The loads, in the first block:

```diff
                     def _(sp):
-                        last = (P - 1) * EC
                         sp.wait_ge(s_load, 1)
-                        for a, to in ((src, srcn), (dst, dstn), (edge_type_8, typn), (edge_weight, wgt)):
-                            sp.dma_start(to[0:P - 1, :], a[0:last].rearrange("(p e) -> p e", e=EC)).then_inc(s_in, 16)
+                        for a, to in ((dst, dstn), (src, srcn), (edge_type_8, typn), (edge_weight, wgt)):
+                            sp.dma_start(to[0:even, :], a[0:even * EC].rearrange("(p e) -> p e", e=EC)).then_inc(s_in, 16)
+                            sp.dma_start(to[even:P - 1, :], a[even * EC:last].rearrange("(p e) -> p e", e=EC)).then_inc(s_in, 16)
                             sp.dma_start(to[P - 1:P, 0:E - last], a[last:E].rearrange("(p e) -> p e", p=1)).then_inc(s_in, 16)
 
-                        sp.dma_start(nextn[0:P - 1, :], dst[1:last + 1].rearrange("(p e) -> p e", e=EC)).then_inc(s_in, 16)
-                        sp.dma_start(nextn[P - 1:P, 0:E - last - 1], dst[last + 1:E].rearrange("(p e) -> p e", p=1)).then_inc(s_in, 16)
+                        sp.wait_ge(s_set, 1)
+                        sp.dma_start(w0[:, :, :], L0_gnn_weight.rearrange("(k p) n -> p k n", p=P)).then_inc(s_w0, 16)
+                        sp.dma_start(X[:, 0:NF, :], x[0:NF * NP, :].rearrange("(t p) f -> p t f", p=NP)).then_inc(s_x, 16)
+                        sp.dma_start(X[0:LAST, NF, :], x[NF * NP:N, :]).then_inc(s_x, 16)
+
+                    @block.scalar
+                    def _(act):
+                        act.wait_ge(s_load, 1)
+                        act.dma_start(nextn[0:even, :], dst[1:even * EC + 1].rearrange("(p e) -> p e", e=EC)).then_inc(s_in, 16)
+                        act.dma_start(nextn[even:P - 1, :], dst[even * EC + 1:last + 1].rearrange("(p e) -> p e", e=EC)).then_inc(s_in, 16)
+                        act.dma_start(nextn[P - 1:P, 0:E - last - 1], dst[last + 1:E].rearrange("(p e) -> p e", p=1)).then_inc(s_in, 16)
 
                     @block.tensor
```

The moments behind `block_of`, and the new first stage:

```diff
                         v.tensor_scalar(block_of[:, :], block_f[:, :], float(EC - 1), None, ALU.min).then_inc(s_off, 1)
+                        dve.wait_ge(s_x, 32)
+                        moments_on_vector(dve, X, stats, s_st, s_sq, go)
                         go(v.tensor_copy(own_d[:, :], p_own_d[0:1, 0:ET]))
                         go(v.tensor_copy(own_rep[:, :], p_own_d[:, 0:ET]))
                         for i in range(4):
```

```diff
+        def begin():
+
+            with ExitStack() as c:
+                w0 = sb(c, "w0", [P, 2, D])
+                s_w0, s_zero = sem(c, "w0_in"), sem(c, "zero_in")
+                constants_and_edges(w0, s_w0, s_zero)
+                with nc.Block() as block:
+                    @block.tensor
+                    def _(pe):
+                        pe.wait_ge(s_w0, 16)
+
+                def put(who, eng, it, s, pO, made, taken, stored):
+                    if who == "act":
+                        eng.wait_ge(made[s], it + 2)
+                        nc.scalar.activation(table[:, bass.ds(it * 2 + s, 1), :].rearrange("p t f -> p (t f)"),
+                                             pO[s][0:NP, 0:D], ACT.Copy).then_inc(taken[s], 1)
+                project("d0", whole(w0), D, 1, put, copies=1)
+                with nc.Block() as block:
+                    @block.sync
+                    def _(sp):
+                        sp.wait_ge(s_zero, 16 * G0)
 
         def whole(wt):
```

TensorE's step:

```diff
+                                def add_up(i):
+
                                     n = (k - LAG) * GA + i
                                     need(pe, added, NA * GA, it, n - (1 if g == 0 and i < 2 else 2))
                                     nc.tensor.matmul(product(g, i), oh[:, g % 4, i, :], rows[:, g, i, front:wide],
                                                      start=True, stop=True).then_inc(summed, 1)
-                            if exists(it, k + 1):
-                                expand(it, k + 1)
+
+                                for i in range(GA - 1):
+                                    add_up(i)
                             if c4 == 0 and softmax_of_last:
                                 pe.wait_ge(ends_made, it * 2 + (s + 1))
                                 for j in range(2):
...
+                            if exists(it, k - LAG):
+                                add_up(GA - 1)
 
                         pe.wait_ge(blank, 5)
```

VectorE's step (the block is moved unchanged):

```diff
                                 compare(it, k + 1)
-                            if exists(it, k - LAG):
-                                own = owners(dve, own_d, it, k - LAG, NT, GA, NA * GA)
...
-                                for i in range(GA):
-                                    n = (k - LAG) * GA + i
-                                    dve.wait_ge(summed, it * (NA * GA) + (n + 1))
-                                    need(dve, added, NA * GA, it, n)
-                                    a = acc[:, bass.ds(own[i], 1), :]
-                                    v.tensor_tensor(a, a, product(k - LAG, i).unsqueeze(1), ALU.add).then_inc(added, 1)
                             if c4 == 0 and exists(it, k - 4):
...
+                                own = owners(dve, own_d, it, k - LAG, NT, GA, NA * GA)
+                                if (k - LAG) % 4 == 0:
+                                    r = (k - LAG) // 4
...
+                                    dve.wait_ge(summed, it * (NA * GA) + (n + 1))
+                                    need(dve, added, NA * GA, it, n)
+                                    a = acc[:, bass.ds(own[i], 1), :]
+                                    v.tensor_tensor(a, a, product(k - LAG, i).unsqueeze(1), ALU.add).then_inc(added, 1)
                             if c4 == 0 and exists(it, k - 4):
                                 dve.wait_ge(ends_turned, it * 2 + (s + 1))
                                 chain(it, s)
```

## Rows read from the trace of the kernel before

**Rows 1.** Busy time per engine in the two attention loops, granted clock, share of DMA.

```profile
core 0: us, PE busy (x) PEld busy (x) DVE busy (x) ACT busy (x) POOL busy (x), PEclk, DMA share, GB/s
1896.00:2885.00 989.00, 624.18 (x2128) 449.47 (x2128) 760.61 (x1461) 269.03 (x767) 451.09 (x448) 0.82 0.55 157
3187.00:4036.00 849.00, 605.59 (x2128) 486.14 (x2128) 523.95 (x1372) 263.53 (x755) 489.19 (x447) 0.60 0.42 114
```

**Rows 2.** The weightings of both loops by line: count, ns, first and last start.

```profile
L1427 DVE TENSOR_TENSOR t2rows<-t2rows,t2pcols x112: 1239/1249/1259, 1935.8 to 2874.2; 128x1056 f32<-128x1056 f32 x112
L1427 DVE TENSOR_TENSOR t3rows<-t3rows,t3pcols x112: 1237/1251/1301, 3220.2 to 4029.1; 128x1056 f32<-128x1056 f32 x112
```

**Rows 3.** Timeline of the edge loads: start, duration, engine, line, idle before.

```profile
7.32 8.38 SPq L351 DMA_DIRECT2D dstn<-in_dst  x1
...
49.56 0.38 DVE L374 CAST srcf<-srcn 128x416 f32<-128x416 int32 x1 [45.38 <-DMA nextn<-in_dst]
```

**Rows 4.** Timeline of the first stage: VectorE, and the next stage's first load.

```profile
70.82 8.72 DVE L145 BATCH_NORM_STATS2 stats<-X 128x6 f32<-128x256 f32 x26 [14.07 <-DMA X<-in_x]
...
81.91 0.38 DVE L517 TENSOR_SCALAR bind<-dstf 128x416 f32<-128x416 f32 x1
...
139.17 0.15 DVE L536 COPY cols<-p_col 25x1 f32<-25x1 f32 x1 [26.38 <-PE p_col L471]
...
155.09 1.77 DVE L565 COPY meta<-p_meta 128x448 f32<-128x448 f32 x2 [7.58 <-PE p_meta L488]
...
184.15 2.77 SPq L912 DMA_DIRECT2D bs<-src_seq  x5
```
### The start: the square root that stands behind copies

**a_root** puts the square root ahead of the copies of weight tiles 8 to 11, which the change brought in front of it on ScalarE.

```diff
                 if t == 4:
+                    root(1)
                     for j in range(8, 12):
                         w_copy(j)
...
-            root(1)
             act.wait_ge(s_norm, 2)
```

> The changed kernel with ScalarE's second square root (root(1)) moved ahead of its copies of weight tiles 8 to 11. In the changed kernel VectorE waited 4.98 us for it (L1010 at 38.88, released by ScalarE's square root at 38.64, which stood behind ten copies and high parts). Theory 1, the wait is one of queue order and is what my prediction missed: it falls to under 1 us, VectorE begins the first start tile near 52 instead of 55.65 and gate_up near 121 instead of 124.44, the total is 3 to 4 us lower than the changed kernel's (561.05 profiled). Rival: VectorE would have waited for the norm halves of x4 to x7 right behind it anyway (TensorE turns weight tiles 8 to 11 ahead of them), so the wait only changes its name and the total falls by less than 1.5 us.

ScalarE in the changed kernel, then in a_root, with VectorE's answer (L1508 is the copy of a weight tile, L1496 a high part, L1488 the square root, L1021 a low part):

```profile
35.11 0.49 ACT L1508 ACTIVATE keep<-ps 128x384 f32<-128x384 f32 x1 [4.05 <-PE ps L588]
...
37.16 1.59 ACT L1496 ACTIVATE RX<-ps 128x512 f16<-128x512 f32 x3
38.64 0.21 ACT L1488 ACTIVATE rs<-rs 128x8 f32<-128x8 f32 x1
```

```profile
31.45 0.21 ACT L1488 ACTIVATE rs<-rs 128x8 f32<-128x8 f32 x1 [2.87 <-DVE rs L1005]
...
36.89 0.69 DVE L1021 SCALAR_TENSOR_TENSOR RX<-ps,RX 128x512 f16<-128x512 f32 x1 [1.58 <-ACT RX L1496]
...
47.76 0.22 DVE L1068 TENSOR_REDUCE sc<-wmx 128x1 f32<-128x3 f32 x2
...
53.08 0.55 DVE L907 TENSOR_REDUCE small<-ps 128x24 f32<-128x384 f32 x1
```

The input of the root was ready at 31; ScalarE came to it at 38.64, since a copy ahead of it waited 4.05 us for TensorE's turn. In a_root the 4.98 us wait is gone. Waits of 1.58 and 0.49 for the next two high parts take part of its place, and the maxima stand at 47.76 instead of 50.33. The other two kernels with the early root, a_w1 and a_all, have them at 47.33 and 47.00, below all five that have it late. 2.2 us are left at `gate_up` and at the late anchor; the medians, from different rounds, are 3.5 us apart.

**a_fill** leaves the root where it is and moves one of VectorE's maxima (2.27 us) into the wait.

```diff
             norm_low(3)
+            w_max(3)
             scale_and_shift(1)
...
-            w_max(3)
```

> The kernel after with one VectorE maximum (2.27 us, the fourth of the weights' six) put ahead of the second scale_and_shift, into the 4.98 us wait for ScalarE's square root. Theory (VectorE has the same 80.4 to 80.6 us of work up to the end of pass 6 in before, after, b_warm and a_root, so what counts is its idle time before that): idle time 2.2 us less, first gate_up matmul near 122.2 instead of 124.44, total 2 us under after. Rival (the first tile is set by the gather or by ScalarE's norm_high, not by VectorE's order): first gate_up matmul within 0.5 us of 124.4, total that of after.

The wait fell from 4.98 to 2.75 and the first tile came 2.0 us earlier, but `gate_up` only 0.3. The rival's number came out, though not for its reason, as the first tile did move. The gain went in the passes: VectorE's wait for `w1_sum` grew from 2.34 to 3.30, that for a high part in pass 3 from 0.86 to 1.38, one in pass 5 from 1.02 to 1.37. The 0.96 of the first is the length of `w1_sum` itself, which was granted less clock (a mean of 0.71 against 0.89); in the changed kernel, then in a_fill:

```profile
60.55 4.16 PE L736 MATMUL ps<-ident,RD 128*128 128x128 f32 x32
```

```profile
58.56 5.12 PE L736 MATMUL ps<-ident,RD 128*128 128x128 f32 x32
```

-------------------------

What's needed is a word-for-word copy of the lines from the one holding "that of after." through the final line of the data.

> FINISHED TASK
> The kernel after with one VectorE maximum (2.27 us, the fourth of the weights' six) put ahead of the second scale_and_shift, into the 4.98 us wait for ScalarE's square root. Theory (VectorE has the same 80.4 to 80.6 us of work up to the end of pass 6 in before, after, b_warm and a_root, so what counts is its idle time before that): idle time 2.2 us less, first gate_up matmul near 122.2 instead of 124.44, total 2 us under after. Rival (the first tile is set by the gather or by ScalarE's norm_high, not by VectorE's order): first gate_up matmul within 0.5 us of 124.4, total that of after.

The wait fell from 4.98 to 2.75 and the first tile came 2.0 us earlier, but `gate_up` only 0.3. The rival's number came out, though not for its reason, as the first tile did move. The gain went in the passes: VectorE's wait for `w1_sum` grew from 2.34 to 3.30, that for a high part in pass 3 from 0.86 to 1.38, one in pass 5 from 1.02 to 1.37. The 0.96 of the first is the length of `w1_sum` itself, which was granted less clock (a mean of 0.71 against 0.89); in the changed kernel, then in a_fill:

```profile
60.55 4.16 PE L736 MATMUL ps<-ident,RD 128*128 128x128 f32 x32
```

```profile
58.56 5.12 PE L736 MATMUL ps<-ident,RD 128*128 128x128 f32 x32
```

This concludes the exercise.